Task objective: Search the records below for the word "xcount" and show every line where it occurs.

Given information:
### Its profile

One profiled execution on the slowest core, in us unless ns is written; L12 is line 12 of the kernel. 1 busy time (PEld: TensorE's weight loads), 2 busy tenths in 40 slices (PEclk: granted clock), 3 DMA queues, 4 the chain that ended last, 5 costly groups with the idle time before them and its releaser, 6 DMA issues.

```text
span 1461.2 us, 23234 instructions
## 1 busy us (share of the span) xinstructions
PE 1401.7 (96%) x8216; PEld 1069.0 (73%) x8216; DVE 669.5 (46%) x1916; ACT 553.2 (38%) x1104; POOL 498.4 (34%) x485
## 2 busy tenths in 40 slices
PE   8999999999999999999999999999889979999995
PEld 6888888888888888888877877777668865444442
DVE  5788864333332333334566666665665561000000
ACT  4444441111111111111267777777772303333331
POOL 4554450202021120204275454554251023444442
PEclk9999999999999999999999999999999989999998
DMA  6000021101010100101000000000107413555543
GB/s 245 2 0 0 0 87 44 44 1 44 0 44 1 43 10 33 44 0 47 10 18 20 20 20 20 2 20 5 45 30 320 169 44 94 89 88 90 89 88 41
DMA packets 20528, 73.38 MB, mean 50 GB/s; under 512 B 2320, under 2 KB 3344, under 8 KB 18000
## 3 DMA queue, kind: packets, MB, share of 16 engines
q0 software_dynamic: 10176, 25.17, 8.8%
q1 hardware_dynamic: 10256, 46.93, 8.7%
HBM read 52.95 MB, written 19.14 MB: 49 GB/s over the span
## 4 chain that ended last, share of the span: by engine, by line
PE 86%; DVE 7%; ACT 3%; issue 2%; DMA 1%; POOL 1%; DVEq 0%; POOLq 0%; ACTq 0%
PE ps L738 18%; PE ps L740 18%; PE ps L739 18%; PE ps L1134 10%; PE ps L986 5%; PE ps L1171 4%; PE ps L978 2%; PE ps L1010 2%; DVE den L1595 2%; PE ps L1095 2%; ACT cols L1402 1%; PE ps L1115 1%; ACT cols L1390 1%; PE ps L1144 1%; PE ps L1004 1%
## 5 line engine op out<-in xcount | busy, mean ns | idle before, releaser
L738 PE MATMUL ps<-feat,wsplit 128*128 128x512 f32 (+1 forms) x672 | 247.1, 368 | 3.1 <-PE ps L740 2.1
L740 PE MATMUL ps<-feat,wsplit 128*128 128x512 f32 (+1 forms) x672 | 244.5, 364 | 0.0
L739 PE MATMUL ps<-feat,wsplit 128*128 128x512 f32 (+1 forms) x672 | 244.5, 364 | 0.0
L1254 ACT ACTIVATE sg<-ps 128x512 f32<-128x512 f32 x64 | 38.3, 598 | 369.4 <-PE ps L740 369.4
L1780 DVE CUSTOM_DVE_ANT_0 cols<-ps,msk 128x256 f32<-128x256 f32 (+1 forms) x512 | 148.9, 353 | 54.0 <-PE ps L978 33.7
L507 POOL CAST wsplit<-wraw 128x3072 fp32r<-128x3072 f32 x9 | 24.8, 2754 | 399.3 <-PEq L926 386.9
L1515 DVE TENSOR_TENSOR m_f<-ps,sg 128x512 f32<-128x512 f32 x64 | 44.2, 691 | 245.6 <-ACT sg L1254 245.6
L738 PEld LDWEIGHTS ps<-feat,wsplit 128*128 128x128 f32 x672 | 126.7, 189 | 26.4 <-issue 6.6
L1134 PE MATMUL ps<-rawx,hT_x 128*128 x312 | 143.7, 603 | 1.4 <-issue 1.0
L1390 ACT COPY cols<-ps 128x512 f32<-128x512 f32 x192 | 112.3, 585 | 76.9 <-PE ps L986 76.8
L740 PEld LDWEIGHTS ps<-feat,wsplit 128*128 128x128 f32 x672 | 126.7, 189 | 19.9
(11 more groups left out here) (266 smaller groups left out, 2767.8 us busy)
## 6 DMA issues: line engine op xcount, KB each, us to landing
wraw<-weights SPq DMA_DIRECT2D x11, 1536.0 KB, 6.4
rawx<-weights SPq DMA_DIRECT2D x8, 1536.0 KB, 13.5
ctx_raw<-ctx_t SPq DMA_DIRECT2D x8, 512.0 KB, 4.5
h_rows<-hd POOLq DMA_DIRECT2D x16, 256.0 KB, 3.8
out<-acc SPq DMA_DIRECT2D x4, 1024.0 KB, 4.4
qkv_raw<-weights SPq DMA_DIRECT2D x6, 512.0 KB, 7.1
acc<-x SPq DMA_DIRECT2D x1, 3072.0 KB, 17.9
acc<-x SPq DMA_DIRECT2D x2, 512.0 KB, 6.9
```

Solved problem:
## 5 line engine op out<-in xcount | busy, mean ns | idle before, releaser
## 6 DMA issues: line engine op xcount, KB each, us to landing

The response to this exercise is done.